* [WORK TASK]:
Copy out all lines of the material below in which "concourse" occurs.

===== STUDY MATERIAL =====

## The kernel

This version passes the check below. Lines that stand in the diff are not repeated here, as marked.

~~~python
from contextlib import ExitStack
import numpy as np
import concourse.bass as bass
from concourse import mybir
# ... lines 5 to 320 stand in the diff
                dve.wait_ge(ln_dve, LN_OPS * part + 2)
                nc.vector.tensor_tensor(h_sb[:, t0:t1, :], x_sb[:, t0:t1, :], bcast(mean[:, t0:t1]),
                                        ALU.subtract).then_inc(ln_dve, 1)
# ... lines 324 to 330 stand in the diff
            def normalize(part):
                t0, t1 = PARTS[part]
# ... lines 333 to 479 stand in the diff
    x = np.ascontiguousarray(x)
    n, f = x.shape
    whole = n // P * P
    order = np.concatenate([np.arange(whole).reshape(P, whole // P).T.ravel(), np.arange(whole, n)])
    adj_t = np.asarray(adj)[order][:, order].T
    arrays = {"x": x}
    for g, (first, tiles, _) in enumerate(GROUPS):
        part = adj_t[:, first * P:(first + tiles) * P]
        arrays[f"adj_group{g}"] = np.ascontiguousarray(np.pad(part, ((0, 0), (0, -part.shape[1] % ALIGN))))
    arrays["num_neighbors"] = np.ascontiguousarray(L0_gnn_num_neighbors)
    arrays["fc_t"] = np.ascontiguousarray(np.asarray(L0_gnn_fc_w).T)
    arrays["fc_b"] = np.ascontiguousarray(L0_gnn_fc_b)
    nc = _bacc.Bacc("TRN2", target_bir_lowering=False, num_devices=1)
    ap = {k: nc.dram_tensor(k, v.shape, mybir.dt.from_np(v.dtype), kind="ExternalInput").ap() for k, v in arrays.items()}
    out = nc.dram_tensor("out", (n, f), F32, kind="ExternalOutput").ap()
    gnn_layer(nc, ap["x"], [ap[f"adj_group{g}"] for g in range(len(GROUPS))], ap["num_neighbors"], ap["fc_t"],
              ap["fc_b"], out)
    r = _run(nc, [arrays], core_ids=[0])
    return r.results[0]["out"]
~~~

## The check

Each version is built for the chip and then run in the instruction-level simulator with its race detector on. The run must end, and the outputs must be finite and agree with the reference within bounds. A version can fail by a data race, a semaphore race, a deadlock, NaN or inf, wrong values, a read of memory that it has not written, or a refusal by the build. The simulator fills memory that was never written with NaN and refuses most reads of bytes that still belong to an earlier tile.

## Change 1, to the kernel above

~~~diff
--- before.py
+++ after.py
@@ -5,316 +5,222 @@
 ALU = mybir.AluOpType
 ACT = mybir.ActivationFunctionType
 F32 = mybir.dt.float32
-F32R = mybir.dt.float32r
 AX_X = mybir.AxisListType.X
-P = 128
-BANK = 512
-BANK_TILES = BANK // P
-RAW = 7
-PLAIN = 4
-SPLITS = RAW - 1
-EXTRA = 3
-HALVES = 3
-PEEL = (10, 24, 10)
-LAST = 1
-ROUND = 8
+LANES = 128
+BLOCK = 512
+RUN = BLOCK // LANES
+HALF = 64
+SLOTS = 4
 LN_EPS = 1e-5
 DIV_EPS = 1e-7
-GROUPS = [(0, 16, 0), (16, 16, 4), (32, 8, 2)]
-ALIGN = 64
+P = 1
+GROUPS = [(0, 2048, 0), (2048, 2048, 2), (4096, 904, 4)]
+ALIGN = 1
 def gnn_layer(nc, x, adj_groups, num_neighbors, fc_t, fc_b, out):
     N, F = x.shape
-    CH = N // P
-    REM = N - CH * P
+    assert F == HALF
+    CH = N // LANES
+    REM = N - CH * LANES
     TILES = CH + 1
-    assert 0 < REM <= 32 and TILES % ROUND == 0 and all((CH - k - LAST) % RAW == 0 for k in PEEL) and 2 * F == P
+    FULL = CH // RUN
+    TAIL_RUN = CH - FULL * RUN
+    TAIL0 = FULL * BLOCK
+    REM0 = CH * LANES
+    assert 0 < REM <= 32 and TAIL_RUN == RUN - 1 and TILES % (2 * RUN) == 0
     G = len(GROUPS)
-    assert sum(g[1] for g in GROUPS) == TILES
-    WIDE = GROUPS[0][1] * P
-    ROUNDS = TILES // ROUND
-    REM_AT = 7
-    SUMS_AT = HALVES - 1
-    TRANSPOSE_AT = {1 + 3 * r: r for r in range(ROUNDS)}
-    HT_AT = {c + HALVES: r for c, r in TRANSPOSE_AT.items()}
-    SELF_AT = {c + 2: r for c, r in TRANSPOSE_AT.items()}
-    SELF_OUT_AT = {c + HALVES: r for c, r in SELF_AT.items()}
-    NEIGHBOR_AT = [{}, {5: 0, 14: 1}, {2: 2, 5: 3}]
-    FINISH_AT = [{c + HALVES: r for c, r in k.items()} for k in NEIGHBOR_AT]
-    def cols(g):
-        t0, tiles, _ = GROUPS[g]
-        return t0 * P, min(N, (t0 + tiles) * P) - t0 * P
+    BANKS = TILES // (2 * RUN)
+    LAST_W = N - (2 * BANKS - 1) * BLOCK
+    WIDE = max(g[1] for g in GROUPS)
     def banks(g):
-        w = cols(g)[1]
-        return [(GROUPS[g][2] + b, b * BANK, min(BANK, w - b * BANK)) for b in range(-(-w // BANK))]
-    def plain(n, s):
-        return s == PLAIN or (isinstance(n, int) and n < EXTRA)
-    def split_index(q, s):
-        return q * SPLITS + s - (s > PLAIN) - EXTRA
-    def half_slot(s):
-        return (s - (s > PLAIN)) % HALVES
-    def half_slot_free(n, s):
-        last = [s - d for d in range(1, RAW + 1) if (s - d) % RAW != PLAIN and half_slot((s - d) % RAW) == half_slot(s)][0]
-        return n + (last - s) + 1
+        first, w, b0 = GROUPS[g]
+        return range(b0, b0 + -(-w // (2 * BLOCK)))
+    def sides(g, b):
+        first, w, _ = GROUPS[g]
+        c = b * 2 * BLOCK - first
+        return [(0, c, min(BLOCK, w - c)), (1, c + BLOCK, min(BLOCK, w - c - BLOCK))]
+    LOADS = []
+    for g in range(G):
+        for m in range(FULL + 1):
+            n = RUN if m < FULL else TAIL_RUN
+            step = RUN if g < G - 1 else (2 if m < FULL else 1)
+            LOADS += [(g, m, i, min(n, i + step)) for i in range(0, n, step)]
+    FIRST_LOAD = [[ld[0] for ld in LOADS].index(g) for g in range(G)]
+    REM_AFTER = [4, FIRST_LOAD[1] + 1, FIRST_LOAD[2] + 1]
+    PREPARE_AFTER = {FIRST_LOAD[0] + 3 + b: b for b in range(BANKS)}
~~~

=====

* [SOLVED EXERCISE]:
import concourse.bass as bass
from concourse import mybir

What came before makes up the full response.